More specifically, let's focus on today. Do you ever have the feeling of being defeated in every one of your endeavors? It seems like there is never enough energy in the day. Maybe it's just the pregnancy, or my kids, or the homeschooling, or the housework that leaves me feeling like I am shoveling snow in the middle of a storm... could be a number of things. All I know is that every day I set out to accomplish x, y, and z, but my energy runs out before the day does. I then have two options: plunge through the lull, despite my body's every facet telling me not to, or listen to my body's signals to rest and slow down. The former usually results in feelings of resentment towards the task at hand, followed by residual grumpiness, while the latter leaves me with missions UNaccomplished and the inevitable feeling of defeat.
I am NOT trying to be negative. This is not murmuring. I just know that there are many a mothers in my situation who feel the same way, and my question is, what's up?
It hasn't always been this way. I've had high times in my life where I feel like I am able to accomplish everything with energy to spare. What's changed? I am trapped between the paradox of heeding my body's call for rest and fulfilling all that is required of me as a wife, mother, teacher, homemaker.
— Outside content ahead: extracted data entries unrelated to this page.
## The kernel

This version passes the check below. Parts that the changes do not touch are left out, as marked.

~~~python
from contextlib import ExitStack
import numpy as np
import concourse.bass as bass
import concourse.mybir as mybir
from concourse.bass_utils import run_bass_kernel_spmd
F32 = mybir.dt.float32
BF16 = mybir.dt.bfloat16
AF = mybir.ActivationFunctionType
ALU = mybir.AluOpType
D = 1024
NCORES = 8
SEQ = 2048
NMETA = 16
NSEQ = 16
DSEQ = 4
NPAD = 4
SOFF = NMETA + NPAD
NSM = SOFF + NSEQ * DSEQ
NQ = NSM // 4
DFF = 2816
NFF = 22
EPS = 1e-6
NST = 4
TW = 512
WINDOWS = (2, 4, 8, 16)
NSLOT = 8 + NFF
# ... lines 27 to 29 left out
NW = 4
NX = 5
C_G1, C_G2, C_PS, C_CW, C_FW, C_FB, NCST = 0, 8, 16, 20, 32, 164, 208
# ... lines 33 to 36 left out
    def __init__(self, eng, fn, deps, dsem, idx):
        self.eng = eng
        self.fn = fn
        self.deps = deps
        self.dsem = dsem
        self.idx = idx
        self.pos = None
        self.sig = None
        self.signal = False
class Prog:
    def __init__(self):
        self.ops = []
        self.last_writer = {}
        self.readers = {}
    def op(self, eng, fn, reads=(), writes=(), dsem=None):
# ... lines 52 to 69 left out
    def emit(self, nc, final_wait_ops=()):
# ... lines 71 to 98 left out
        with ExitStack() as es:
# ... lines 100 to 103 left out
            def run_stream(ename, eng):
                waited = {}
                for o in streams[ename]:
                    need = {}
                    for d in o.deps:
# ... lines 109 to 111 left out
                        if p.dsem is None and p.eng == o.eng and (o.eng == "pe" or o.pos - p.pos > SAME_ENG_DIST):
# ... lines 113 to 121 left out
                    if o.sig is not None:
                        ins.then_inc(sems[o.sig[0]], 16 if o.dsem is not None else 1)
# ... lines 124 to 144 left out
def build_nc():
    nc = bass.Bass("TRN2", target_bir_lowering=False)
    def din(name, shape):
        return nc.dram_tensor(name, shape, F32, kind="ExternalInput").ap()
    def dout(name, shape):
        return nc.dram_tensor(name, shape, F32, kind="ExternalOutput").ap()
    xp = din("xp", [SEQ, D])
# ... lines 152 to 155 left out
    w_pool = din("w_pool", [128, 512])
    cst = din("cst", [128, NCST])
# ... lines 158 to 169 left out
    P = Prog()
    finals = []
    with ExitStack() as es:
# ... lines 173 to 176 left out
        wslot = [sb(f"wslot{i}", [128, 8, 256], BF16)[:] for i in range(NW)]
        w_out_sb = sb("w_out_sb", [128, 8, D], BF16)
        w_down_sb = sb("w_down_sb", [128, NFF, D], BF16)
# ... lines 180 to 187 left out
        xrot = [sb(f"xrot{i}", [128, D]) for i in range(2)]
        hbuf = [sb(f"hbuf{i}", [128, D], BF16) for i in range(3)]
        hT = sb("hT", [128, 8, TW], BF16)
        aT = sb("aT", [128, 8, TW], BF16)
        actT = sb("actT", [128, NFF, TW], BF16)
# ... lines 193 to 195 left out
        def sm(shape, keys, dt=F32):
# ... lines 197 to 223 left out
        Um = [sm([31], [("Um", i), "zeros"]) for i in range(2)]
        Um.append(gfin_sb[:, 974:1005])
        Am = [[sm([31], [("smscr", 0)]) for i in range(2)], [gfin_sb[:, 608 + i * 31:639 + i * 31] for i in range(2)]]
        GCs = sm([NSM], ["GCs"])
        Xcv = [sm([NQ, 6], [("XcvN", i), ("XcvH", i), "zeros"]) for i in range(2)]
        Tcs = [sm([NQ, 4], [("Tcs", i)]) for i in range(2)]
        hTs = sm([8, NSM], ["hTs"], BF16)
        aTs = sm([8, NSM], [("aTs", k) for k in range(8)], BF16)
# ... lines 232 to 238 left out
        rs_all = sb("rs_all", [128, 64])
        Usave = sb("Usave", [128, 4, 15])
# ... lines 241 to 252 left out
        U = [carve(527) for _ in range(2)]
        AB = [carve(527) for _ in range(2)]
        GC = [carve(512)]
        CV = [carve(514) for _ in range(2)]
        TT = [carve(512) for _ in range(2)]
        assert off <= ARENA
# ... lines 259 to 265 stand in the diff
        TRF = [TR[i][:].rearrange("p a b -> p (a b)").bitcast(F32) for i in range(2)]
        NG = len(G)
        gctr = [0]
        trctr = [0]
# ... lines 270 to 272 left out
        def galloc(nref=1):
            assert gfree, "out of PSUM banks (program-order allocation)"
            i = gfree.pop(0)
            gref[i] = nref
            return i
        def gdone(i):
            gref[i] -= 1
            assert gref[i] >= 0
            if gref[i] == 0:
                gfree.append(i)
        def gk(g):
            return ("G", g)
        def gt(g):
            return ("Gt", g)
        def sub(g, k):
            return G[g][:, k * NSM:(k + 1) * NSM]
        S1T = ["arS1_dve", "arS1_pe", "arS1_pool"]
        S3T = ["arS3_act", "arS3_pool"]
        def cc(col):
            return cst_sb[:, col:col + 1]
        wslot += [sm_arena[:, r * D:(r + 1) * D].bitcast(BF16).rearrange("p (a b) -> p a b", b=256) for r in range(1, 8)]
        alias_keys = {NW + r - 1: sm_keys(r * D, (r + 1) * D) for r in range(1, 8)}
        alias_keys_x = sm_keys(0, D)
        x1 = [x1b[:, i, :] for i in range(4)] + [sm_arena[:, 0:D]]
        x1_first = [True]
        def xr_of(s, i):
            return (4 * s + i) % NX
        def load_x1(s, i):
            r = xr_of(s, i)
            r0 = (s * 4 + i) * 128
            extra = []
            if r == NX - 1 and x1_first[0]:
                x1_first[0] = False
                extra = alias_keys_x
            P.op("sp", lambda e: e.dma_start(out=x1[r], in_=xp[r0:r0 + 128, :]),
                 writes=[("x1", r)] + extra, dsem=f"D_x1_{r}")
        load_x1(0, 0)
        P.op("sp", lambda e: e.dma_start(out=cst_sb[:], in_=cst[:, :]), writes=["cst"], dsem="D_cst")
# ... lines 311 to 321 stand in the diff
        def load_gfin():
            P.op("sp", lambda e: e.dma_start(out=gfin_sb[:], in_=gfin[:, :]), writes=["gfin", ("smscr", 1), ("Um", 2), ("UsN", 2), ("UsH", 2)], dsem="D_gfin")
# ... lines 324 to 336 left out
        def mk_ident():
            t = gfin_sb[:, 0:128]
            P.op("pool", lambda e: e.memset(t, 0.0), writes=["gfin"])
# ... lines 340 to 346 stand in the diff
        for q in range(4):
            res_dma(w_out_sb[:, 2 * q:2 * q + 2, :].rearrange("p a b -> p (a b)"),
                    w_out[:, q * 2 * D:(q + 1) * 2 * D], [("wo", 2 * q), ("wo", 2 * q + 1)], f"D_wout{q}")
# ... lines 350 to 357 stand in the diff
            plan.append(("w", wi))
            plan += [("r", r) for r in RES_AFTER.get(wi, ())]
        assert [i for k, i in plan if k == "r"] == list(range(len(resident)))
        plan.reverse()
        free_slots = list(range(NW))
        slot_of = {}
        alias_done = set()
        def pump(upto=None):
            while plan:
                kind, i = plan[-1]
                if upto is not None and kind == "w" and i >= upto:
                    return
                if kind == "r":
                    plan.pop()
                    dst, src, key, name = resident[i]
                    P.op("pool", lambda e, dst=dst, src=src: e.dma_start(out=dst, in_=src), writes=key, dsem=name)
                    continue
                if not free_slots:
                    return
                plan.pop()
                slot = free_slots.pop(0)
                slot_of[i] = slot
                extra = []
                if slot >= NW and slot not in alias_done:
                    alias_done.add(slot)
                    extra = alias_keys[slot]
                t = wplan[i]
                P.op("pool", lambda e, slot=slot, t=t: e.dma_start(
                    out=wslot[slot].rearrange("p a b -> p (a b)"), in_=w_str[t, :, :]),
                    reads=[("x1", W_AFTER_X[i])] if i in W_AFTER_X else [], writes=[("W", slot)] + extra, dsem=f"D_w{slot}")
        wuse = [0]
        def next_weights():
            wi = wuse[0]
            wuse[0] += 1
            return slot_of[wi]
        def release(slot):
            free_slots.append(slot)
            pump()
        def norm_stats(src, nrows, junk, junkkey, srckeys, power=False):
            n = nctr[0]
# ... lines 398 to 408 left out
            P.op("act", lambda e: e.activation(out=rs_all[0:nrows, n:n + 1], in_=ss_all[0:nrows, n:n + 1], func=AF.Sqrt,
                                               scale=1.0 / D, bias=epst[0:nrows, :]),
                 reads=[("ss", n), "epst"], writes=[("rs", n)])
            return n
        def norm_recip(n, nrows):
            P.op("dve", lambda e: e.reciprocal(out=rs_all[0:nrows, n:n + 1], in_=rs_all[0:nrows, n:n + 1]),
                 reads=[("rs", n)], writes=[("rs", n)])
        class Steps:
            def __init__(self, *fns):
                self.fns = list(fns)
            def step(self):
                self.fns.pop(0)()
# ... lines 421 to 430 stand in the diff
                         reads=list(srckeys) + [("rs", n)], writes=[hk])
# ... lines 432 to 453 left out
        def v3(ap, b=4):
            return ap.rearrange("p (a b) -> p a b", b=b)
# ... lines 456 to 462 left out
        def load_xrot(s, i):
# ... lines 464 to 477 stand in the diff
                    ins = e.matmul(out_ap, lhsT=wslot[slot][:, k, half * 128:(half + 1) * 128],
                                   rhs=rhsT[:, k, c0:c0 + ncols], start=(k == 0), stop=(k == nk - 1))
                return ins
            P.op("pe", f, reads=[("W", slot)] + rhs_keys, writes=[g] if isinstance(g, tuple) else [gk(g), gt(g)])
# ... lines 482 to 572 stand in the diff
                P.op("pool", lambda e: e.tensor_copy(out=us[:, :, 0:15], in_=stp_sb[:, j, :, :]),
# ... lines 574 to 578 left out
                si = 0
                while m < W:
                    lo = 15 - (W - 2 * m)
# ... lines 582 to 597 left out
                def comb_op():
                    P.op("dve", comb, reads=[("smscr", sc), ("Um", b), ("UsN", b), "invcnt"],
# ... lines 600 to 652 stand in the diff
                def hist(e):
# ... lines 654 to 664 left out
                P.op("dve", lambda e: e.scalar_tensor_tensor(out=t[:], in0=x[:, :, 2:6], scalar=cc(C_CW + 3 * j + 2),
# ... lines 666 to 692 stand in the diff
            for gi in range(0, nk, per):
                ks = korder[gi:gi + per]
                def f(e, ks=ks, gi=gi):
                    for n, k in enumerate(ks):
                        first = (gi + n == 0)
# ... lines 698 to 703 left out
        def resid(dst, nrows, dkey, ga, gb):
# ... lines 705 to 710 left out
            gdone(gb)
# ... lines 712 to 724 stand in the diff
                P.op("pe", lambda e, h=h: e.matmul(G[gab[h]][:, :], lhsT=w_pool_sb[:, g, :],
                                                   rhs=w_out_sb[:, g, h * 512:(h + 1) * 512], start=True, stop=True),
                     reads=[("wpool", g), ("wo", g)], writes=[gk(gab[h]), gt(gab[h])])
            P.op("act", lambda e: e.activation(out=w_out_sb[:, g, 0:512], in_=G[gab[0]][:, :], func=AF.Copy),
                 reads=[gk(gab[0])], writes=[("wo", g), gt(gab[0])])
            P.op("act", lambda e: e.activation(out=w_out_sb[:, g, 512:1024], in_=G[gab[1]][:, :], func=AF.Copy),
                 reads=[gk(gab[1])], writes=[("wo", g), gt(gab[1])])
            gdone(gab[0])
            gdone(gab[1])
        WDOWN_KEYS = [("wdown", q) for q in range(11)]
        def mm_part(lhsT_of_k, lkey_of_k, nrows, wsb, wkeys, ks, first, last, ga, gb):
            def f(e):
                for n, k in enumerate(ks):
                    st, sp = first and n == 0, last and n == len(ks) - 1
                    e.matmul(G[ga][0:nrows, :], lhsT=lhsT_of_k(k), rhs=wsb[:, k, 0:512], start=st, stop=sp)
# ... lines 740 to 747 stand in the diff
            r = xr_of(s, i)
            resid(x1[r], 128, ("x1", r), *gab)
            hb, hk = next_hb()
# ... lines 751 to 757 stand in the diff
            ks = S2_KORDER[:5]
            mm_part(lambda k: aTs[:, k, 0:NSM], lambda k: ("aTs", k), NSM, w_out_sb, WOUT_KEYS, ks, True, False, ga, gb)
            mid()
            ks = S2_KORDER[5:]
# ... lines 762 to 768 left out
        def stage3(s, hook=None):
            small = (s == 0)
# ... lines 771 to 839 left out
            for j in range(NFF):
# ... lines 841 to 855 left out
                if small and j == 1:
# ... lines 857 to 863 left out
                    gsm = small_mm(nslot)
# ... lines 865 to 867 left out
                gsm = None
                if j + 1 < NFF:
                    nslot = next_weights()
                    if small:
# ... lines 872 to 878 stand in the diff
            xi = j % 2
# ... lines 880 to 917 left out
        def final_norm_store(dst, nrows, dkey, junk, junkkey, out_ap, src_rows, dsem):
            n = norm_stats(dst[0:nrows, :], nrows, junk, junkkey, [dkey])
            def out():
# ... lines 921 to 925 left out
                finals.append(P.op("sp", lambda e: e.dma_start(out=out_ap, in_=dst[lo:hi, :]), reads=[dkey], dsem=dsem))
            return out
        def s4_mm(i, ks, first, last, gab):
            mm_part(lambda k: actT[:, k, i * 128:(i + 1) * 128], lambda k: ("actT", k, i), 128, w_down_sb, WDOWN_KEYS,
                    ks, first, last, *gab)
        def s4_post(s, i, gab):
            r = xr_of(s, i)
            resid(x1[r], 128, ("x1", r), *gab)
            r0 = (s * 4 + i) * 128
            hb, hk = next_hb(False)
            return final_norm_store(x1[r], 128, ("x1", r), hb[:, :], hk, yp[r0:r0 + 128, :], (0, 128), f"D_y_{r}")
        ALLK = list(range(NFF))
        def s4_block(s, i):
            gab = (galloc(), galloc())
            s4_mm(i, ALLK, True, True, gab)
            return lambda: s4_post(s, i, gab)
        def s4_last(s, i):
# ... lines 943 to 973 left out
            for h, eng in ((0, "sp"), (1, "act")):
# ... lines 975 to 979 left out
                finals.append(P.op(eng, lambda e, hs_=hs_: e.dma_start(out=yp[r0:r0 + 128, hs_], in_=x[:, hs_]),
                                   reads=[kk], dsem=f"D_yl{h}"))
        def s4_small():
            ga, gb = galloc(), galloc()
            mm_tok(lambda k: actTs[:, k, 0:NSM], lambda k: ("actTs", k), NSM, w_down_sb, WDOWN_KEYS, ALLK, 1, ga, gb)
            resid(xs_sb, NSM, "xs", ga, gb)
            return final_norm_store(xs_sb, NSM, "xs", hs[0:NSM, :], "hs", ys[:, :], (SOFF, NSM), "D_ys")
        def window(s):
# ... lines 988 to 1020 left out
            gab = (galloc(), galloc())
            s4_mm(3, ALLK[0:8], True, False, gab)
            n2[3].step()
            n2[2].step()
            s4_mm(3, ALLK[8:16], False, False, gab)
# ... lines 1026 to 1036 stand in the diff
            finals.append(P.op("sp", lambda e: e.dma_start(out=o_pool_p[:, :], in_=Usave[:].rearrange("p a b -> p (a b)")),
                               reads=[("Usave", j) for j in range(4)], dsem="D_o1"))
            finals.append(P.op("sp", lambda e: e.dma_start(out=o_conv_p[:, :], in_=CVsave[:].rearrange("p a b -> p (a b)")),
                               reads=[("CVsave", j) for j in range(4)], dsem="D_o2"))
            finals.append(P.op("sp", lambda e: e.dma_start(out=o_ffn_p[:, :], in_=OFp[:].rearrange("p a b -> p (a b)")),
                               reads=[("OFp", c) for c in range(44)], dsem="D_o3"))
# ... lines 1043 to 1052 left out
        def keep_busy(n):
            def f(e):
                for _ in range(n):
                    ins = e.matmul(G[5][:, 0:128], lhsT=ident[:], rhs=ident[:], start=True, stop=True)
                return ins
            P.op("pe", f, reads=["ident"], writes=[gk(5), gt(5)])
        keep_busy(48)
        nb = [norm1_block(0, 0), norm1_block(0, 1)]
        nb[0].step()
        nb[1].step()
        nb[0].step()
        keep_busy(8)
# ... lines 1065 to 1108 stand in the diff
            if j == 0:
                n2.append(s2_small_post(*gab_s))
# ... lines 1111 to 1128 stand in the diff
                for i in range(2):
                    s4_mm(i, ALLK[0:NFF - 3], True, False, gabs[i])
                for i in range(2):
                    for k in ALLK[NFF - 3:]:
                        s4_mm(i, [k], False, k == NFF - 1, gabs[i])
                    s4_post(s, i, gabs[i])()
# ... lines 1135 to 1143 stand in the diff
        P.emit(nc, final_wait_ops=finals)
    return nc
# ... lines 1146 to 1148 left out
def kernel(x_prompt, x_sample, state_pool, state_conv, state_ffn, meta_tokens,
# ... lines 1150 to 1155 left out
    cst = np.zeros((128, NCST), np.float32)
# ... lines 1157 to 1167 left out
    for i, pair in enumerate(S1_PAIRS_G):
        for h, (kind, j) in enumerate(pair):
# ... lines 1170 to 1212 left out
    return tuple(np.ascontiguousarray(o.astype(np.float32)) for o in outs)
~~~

I know that perspective plays a major role in the way I feel. I once heard that almost all of our problems in life can be compared to a pebble: when held directly in front of the eye, a pebble can seem enormous and overwhelming, entirely obstructing our view of the path before us. However, when that pebble is taken and tossed behind us, it can be seen for the miniscule piece of rock that it is.
This too shall pass.
Deep down, I feel that my lack of energy is due to the pregnancy and it will return one day. On a spiritual level, I also feel that I am meant to slow down at this time in life in preparation for the new baby and becoming a mother again. Sometimes (most times) we don't realize the purpose for our trials until we are able to look at them in hindsight. All I know is that it is difficult to adjust to not being able to have it all: exercise, a clean house, happy, healthy, and well-educated kids, and energy to spare. In the mean time, I am learning to be happy with the little things. I may not be able to buzz through and clean the whole house in one fail swoop, but I can be really happy with a clean kitchen, or a clean bedroom (which I dedicate as my sanctuary,) or on some days even just a batch of fresh-baked cookies. I am learning to choose quality over quantity, and as much as I hate to admit it, that does contribute to a feeling of peace. After all, to recite the oft-quoted phrase: "Life is not measured by the number of breaths we take, but by the moments that take our breath away."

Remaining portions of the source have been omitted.